Not a Failure of Capitalism
Although socialism in various forms has been gaining traction in the United States since 1933 and The New Deal of the Roosevelt administration, what we are seeing today is radically different. People are generally confused and believe what we are seeing is a failure of capitalism. It is not.
What we are seeing is not capitalism at all. Bernie Sanders’ complaints were about the way socialism is applied to the corporate elite. It is an inauthentic argument from both directions. Capitalism does not rely on bailouts or preferential treatment. Capitalism depends on the rule of law being upheld equally for citizens and business owners. If a financial sector-induced financial crisis comes about, citizens should expect that exposed firms dissolve and those engaged in negligent and/or illegal conduct are prosecuted.
Neither of those things happened over the past ten years.

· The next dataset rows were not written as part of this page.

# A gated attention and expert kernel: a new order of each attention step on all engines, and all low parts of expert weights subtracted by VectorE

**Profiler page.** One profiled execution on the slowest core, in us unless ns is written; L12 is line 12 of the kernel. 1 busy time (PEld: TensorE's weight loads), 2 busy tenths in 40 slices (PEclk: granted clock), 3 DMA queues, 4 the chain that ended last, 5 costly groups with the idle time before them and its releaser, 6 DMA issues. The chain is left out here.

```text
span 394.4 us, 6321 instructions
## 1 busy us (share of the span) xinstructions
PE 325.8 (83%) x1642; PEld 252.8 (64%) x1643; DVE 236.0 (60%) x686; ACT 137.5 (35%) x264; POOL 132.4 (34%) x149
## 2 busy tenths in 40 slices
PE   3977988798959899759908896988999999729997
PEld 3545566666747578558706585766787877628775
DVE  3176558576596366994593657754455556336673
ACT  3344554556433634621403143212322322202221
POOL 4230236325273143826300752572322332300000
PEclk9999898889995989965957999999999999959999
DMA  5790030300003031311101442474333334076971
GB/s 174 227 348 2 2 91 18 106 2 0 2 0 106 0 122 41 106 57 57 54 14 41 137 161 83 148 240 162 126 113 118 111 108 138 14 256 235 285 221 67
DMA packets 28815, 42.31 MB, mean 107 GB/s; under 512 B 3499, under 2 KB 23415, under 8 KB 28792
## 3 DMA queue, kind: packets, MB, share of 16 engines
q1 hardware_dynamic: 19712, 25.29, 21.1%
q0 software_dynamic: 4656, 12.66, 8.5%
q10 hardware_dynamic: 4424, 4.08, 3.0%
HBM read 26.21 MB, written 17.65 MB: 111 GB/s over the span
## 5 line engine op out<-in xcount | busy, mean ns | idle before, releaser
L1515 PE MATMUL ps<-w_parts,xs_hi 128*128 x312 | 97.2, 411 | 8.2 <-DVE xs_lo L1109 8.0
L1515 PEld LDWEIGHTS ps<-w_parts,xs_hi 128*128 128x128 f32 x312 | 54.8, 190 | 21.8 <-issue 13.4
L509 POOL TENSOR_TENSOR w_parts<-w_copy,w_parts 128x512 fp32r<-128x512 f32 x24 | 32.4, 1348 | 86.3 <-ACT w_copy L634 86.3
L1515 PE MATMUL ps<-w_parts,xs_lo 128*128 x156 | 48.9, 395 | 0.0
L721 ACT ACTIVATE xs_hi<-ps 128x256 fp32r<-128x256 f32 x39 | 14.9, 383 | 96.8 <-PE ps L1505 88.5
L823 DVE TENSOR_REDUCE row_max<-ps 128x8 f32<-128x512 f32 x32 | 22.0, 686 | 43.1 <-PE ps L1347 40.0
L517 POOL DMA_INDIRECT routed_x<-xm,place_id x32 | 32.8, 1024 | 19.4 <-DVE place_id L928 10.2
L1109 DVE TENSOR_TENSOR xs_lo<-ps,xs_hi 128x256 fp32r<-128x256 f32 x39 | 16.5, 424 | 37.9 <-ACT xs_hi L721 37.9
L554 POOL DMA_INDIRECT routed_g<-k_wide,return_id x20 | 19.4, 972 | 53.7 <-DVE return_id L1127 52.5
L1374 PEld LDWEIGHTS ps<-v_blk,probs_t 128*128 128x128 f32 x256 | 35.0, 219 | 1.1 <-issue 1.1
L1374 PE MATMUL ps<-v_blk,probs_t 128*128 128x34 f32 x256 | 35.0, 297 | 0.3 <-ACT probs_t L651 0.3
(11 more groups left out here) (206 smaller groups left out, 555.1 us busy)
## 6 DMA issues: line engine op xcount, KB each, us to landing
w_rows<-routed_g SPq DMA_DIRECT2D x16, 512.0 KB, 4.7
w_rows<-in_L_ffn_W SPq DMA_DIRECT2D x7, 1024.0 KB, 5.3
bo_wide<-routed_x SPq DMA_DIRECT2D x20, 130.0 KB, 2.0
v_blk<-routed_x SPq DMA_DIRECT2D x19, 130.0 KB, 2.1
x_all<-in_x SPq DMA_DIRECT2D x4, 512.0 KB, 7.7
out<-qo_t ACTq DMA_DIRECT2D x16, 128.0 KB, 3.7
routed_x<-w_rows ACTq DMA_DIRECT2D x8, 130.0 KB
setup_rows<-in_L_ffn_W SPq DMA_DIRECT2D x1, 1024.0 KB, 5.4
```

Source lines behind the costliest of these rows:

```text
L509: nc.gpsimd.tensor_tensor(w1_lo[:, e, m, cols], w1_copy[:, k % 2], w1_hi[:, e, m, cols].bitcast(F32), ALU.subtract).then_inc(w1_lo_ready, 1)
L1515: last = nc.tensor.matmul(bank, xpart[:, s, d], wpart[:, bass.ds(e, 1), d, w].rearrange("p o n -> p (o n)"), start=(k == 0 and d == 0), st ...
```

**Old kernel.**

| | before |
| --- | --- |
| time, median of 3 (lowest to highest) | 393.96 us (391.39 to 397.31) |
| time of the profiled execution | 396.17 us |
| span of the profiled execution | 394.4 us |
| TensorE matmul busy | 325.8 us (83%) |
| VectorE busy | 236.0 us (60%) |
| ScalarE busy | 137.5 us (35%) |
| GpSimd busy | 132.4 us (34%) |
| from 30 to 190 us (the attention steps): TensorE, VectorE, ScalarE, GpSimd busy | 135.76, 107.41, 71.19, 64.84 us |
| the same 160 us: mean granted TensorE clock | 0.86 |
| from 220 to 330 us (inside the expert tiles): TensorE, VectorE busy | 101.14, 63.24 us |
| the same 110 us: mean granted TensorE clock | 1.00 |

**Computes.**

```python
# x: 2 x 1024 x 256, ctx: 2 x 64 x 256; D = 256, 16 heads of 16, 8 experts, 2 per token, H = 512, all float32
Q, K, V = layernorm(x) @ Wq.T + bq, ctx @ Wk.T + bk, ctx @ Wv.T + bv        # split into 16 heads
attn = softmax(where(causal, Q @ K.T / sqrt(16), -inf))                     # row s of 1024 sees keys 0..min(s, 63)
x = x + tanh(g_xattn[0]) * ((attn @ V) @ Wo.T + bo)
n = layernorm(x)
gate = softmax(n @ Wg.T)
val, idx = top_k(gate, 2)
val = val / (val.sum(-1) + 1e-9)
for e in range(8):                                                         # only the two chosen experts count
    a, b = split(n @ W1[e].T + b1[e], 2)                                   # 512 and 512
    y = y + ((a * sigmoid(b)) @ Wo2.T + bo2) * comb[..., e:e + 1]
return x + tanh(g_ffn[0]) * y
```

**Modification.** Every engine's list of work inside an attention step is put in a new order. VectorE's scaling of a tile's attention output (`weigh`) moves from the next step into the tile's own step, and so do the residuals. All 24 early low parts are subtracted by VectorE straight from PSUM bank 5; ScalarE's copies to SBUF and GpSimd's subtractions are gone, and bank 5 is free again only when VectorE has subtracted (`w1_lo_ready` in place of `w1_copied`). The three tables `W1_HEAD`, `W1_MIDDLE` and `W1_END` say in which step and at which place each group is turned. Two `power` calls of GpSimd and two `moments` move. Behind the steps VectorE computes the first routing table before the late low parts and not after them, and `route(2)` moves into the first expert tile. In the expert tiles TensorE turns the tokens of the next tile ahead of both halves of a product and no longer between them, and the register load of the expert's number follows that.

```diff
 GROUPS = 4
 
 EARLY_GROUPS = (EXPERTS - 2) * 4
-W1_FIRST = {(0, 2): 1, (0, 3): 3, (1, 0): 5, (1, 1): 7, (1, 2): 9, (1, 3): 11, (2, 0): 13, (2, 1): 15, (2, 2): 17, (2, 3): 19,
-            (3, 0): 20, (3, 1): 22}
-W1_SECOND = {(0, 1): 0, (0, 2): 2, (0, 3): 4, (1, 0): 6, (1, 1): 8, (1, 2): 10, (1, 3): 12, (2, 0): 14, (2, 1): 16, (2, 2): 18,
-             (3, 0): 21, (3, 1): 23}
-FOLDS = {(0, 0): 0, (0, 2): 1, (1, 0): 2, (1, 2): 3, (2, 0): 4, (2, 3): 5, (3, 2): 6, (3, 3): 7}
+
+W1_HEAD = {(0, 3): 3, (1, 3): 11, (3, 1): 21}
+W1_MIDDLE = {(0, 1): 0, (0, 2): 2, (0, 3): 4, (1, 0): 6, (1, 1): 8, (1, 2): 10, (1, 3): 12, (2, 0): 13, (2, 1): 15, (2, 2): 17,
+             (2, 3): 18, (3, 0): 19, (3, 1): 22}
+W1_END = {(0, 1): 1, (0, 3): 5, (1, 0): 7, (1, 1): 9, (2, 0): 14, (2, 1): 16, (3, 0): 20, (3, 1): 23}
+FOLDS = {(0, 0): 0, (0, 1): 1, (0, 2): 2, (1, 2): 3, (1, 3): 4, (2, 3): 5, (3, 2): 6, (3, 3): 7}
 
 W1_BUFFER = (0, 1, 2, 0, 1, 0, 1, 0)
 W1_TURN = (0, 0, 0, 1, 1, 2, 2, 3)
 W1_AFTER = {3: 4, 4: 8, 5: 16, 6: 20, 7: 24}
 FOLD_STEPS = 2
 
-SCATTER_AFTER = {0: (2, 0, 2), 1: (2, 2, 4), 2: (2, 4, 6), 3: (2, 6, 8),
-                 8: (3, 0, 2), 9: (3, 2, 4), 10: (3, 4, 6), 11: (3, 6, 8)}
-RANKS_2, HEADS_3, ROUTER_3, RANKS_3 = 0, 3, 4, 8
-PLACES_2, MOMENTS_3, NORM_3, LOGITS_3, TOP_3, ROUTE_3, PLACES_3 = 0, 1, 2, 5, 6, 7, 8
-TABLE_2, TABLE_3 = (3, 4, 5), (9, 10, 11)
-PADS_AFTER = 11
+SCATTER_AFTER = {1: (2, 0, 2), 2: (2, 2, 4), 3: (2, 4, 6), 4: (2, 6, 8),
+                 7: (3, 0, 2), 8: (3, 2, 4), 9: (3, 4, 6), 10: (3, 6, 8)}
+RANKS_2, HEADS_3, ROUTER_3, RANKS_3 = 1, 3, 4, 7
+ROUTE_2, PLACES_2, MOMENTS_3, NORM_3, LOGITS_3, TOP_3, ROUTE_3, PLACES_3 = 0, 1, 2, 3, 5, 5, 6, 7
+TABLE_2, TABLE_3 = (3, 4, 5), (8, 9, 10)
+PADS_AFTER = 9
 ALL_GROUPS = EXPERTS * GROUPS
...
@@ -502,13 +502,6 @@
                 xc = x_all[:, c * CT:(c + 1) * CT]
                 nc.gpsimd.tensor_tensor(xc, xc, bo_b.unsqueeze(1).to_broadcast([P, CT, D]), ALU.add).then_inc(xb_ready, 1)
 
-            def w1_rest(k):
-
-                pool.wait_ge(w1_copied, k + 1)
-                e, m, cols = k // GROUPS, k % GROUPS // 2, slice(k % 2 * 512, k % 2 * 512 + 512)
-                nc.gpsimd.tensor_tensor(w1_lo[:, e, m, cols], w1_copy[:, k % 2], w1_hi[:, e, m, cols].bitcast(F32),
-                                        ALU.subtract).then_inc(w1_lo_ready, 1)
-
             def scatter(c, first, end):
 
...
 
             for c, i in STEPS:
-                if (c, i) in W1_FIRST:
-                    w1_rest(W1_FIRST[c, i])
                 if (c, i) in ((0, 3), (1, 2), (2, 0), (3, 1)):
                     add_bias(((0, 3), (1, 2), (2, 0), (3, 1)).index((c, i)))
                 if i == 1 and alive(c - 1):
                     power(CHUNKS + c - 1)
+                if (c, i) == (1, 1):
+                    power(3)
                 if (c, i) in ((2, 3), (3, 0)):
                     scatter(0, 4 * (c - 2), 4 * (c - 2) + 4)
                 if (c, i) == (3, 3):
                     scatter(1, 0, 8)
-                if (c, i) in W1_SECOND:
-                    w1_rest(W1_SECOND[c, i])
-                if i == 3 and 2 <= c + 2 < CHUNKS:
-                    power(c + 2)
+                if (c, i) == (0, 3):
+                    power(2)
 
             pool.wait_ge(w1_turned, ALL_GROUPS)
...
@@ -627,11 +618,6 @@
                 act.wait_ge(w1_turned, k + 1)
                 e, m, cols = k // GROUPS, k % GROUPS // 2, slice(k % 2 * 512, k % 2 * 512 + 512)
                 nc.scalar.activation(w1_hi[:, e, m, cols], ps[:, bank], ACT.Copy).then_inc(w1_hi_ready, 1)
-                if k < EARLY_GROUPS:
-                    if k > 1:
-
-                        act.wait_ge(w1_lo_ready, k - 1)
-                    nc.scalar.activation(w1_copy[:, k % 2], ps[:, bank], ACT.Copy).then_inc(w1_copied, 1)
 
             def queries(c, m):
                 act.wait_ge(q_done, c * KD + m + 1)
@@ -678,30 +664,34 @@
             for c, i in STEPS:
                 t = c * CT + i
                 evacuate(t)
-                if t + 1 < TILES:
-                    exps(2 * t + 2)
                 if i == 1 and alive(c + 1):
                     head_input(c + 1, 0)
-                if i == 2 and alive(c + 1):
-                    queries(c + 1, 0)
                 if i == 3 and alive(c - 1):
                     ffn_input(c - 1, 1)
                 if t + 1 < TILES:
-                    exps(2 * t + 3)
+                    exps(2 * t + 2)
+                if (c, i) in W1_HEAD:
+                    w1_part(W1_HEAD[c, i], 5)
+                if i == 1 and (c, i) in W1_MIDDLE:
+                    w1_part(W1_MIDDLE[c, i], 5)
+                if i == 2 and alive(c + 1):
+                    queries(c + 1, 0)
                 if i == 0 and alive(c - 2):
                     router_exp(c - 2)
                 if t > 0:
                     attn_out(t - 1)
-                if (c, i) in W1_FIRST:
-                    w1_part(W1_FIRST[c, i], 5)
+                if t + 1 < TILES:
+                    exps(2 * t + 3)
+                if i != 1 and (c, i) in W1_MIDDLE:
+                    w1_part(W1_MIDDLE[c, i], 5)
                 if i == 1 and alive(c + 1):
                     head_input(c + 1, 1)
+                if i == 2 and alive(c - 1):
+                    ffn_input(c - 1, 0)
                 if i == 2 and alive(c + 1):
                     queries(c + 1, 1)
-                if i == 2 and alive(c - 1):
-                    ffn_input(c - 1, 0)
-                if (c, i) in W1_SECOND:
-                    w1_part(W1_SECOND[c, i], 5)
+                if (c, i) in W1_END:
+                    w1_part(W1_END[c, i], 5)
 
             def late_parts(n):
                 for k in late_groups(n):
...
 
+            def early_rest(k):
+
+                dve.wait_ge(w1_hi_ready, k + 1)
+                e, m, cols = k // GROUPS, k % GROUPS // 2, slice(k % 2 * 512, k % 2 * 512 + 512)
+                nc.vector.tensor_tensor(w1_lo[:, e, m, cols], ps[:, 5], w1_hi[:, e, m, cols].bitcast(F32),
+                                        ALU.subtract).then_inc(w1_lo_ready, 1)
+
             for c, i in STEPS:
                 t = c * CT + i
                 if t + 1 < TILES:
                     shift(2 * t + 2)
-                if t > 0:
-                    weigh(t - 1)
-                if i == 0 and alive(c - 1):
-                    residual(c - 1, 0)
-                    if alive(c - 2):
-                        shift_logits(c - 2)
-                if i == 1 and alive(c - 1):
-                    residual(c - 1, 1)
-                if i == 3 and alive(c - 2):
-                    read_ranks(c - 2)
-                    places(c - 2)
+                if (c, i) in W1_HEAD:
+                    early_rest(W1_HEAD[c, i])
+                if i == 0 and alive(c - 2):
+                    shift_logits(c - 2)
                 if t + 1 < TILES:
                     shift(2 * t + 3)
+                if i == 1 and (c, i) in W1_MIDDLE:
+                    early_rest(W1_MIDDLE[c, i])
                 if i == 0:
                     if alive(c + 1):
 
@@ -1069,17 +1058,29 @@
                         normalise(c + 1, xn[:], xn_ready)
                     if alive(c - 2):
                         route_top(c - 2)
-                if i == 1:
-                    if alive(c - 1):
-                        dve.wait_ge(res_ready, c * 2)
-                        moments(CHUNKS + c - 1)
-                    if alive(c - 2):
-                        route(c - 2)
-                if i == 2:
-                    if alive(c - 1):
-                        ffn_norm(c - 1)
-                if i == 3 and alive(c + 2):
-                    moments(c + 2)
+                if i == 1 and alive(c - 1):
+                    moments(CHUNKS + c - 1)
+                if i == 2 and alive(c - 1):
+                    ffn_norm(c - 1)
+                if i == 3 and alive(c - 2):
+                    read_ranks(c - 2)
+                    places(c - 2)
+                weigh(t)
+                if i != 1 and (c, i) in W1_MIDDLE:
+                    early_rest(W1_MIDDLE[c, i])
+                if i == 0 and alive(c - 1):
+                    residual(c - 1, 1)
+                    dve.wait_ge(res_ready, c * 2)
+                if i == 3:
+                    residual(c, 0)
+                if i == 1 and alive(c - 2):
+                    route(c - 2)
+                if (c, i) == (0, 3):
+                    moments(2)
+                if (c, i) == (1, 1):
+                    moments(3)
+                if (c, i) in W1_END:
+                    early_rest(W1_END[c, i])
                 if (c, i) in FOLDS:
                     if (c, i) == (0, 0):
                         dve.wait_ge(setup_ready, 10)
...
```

Nothing could be further from the foundational principles on which this country is built and the basis of prosperity which it produced.
Hyman Minsky famously outlined his theory that “stability breeds instability.” The paradox embedded in Minsky’s theory is that, while stability gives the appearance of comfort, security, and prosperity, it induces risk-taking behavior that creates financial instability and eventually causes panic and crisis.

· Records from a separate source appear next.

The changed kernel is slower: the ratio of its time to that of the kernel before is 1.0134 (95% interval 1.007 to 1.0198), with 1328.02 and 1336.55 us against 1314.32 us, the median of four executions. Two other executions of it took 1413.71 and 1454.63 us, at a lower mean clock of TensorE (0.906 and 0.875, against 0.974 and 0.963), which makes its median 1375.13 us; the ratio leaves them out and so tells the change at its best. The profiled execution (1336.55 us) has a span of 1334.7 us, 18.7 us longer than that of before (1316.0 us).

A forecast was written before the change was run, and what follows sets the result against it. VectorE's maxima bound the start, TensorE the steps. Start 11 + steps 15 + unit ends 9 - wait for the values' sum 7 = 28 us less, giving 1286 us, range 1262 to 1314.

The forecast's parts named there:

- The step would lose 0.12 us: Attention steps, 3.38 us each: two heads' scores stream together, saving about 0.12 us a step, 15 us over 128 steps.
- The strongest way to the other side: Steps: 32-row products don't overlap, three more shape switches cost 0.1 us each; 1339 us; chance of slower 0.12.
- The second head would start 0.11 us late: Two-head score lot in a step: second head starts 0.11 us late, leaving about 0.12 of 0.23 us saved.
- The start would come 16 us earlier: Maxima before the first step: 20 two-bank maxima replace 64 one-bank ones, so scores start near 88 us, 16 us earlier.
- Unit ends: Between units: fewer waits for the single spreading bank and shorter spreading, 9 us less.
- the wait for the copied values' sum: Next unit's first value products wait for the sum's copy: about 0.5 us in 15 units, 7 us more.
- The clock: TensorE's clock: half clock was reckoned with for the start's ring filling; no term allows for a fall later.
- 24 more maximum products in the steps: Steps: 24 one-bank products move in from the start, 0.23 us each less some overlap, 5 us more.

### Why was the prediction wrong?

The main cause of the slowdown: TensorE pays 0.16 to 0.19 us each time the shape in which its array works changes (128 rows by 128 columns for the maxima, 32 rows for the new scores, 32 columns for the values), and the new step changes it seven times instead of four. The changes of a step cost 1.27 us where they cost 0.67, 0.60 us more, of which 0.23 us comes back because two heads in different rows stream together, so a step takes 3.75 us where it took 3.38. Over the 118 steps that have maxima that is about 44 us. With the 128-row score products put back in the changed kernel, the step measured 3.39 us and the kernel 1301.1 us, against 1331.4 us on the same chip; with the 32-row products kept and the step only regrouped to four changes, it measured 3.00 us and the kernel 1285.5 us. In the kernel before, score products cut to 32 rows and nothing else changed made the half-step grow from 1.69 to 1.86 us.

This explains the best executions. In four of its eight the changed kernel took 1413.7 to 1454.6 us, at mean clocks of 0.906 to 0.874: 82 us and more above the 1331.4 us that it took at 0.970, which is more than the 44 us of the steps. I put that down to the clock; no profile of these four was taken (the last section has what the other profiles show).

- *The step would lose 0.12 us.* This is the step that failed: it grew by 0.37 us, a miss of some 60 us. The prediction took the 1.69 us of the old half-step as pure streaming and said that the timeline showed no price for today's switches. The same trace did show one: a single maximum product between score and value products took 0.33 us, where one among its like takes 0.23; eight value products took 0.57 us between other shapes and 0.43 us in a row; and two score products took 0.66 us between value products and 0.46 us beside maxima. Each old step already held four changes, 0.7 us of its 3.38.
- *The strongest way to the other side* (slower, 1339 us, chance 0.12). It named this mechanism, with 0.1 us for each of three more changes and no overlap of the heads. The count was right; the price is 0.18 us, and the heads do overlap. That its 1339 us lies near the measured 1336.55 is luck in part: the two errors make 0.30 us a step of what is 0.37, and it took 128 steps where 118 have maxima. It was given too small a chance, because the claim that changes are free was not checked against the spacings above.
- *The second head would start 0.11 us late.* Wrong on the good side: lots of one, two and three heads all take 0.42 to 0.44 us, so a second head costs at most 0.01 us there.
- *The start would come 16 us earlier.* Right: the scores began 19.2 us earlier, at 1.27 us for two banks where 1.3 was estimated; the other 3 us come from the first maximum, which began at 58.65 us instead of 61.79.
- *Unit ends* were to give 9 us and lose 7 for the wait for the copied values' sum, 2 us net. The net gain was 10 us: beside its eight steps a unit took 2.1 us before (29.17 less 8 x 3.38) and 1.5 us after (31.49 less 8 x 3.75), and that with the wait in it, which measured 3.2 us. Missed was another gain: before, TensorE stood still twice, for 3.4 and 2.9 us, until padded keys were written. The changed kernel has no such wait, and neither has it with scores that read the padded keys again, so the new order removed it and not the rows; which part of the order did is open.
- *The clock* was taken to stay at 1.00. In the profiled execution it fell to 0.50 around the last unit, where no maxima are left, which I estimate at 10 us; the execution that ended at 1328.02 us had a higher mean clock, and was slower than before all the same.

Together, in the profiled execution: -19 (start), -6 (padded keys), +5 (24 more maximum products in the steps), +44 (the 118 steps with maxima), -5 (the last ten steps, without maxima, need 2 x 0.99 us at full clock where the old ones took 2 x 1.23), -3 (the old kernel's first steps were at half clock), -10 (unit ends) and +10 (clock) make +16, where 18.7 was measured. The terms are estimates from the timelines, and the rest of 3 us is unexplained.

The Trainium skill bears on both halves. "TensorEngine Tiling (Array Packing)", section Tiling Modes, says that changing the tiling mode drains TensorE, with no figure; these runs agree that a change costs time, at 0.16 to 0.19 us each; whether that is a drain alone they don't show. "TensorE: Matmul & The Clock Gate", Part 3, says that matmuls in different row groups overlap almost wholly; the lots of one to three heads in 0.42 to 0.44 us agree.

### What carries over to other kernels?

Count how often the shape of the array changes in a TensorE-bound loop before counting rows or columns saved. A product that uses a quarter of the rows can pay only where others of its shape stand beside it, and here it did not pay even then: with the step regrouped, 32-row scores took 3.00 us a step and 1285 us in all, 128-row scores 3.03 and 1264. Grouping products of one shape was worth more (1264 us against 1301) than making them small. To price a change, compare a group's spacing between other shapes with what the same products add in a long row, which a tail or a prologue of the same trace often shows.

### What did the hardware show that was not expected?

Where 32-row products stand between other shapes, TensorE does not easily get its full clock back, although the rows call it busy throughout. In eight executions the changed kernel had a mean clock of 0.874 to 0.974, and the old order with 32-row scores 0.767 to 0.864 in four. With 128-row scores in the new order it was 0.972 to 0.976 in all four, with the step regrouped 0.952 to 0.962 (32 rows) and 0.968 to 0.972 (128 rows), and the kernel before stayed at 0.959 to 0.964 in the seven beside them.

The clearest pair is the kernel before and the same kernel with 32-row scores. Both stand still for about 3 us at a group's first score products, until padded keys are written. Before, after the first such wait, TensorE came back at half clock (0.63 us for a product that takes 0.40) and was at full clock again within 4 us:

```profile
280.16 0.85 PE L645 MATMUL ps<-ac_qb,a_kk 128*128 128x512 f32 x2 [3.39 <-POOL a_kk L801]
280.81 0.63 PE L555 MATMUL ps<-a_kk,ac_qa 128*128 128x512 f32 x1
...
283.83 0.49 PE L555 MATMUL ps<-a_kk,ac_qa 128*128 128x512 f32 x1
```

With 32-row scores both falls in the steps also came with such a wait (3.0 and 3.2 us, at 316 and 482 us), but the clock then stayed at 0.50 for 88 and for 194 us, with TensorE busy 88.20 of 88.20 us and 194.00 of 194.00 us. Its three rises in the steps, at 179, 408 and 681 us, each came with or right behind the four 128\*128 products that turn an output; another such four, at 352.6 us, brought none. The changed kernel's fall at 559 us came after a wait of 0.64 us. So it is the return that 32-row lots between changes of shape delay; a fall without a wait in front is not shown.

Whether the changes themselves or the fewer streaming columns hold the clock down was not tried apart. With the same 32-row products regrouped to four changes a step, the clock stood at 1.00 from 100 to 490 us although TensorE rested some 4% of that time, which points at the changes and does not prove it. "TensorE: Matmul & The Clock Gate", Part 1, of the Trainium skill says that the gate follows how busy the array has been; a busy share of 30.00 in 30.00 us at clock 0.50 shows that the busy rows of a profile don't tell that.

In much the same way that Minsky describes an economic cycle, the good fortune of prosperity breeds dissatisfaction, entitlement, and contempt. As Soltzhenitsyn discussed in 1978, we have reached a flashpoint whereby the most radical ideas gain traction. A large enough segment of the population did not enjoy the benefits of a system that gave away money to the corporate elite and the wealthiest of citizens for the last ten years, and they will advance a misguided but purposeful agenda aimed at “equality” and “fairness”. It is, however, neither.
Bernie Sanders is correct. We are already a socialist nation for the nation’s wealthiest 5%. Banks and corporations enjoy the benefits of a government and Fed that takes extreme measures to protect the value of those businesses and their stock prices. At the same time, individuals are not so fortunate. You, my friend, are on your own.
Corporate margins lean? You’re fired. Meanwhile the C-Suite orders another debt issue and billion-dollar stock buyback to ensure their stock-laced compensation is intact.
Sanders’ political appeal reaches a large group of those citizens who did not benefit from and were often punished by, the preferential treatment of corporate fat cats. Treasury Secretary Mnuchin, among many other well-connected elites, was granted exorbitant privileges during the fall-out of the financial crisis and reaped exorbitant profits. Wealthy investors and Fed officials who advocate for capitalism are not clear-headed on the issue. They have been a part of and beneficiaries of corporate socialism, not capitalism.
And yet, we want to be clear –
We do not in any way endorse a socialist government.
We DO endorse free-market capitalism in true form.
We recognize that what we have today is far from free-market capitalism, and it explains the appeal of Bernie Sanders for many. It remains an incoherent and misinformed attraction. Any power granted to Sanders or those with his views, will further hobble an economy propped up by financial accounting gimmicks, Fed sorcery, and misguided government largesse.
The ideology of Bernie Sanders is not a remedy that investors or capitalism should welcome. Paradoxically, neither will the espoused policies of Donald Trump or Joe Biden rectify our problems. Given the already heavy debt load, weak economic growth, and poor productivity, it is difficult to see a path forward apart from devaluing the currency. That, however, presents an entirely different challenge and one history suggests we desperately should try to avoid.
As a country, we will either live with the short-term pain of discipline or the long-term pain of regret.